While behavior trees have become popular for modeling the artificial intelligence in computer games such as Halo and Spore, these types of trees are very different from the ones described on this page and are closer to a combination of hierarchical finite-state machines or decision trees. Soccer-player modeling has also been a successful application of behavior trees.

=== Model-Based Testing ===
Model-based testing is an approach to software testing that requires testers to create test models from requirements of Software Under Test (SUT). Traditionally, modeling languages such as UML statecharts, finite-state machines (FSMs), extended finite-state machines (EFSMs), and flowcharts have been used. Recently, an interesting approach in which Event-Driven Swim Lane Petri Net (EDSLPN) is used as the modeling language also appeared. Behavior tree notation should be considered as a good modeling notation to MBT also, and it has a few advantages among other notations:
1. It has the same expressiveness level as UML state charts and EDSLPN.
2. It is intuitive to use as a modeling notation due to its graphical nature.
3. Each behavior tree node has a requirement tag; these greatly facilitate the creation of a traceability matrix from requirement to test artifact.

== Scalability and industry applications ==

Screenshot of behavior engineering support environment tool

Integrated behavior tree – larger system (more than 1000 requirements)

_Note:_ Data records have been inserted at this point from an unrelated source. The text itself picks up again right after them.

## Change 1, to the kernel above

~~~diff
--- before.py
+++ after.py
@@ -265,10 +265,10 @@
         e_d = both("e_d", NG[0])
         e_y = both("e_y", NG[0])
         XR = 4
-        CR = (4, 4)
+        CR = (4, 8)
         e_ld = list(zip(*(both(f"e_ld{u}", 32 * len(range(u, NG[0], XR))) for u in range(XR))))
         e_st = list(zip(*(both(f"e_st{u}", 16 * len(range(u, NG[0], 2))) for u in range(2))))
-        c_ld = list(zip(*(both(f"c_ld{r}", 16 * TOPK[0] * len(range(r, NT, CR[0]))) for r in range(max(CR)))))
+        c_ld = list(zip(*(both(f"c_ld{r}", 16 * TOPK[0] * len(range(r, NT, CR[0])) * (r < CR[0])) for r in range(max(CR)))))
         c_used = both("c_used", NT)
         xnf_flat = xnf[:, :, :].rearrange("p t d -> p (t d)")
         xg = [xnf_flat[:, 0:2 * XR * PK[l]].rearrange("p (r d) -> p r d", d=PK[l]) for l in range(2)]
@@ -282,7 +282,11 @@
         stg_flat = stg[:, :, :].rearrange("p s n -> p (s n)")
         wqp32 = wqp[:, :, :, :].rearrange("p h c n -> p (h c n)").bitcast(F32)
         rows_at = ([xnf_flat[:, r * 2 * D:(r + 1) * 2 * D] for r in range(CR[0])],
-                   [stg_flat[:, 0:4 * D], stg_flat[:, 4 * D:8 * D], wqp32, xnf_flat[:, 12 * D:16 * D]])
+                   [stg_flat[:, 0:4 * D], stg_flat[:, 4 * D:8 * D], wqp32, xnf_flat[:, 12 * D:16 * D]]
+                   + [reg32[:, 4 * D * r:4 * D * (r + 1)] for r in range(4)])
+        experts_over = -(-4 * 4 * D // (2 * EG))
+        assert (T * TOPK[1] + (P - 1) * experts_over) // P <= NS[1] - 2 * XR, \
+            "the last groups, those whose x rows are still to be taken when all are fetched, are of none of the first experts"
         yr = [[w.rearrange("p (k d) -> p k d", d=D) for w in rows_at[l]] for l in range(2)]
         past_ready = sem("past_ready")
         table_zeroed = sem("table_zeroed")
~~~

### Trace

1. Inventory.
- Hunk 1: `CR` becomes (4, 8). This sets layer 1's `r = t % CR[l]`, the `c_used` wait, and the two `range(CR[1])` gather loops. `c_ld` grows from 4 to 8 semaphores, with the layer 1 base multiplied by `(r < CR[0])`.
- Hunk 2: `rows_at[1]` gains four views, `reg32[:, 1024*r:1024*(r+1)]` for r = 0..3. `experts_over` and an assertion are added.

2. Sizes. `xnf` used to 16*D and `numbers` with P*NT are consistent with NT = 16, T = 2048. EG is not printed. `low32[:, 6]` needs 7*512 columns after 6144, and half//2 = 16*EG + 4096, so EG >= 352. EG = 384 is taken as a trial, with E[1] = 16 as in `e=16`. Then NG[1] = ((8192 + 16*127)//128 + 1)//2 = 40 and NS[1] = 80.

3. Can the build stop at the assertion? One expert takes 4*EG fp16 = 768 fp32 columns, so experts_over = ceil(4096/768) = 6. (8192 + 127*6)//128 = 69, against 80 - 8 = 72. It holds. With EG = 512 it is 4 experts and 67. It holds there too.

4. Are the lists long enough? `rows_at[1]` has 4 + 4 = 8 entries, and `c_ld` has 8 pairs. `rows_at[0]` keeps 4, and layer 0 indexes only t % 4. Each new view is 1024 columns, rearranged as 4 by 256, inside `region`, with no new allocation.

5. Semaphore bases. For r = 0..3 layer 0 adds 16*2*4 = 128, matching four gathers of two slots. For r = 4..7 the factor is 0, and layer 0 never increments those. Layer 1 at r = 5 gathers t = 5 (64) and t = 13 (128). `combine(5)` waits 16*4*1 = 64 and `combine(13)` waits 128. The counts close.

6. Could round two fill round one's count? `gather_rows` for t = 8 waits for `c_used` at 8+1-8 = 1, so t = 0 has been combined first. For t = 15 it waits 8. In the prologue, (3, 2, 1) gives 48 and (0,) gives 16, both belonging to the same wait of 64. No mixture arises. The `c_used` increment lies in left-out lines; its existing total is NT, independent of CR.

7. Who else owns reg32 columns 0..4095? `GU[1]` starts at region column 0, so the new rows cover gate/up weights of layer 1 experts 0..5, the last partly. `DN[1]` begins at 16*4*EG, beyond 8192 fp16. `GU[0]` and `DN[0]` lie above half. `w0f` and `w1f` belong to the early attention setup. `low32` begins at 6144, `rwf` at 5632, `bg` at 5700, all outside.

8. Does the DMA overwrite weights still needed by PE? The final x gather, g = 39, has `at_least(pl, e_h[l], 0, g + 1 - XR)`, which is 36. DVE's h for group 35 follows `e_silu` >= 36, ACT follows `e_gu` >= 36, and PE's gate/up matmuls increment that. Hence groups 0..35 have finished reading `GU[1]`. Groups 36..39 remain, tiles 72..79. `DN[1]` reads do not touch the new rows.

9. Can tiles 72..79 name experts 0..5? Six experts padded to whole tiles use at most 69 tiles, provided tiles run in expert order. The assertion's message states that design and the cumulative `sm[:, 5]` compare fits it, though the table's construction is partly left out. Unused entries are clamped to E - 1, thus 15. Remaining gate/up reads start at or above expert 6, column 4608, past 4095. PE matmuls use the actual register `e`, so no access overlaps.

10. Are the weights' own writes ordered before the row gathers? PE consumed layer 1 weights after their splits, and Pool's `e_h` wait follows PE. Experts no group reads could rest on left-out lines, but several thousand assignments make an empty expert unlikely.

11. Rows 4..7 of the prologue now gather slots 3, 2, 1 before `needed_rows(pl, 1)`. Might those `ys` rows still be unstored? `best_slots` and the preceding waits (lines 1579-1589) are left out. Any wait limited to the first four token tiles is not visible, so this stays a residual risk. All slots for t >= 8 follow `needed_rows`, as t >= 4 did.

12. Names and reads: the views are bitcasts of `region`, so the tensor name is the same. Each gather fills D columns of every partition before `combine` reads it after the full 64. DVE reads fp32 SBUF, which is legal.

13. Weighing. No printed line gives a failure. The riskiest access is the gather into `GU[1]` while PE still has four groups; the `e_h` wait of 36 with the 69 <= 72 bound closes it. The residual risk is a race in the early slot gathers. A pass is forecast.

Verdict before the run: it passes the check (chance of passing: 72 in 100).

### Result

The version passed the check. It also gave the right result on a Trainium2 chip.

The first industry trials to test the feasibility of the method and refine its capability were conducted in 2002. Over the last three years, a number of systematic industry trials on large-scale defense, transportation, and enterprise systems have been conducted. This work has established that the method scales to systems with large numbers of requirements but also that it is important to use tool support in order to efficiently navigate and edit the resultant large integrated views of graphical data. On average, over a number of projects, 130 confirmed major defects per 1000 requirements have consistently been found after normal reviews and corrections have been made. With less mature requirements sets, much higher defect rates have been observed.

== Advantages ==
As a behavior modeling representation, behavior trees have a number of significant benefits and advantages:
- They employ a well-defined and effective strategy for dealing with requirement complexity, particularly where the initial needs of a system are expressed using hundreds or thousands of requirements written in natural language. This significantly reduces the risk on large-scale projects.
- By rigorously translating then integrating requirements at the earliest possible time, they provide a more effective means for uncovering requirement defects than competing methods.
- They employ a single, simple notation for analysis, specification, and to represent the behavior design of a system.
- They represent the system behavior as an executable integrated whole.
- They build the behavior of a system out of its functional requirements in a directly traceable way, which aids verification and validation.
- They can be understood by stakeholders without the need for formal methods training. By strictly retaining the vocabulary of the original requirements, this eases the burden of understanding.
- They have a formal semantics, they support concurrency, they are executable, and they can be simulated, model checked, and used to undertake failure mode and effects analysis.
- They can be used equally well to model human processes, to analyze contracts, to represent forensic information, to represent biological systems, and many other applications. In each case, they deliver the same benefits in terms of managing complexity and seeing things as a whole. They can also be used for safety critical systems, embedded systems, and real-time systems.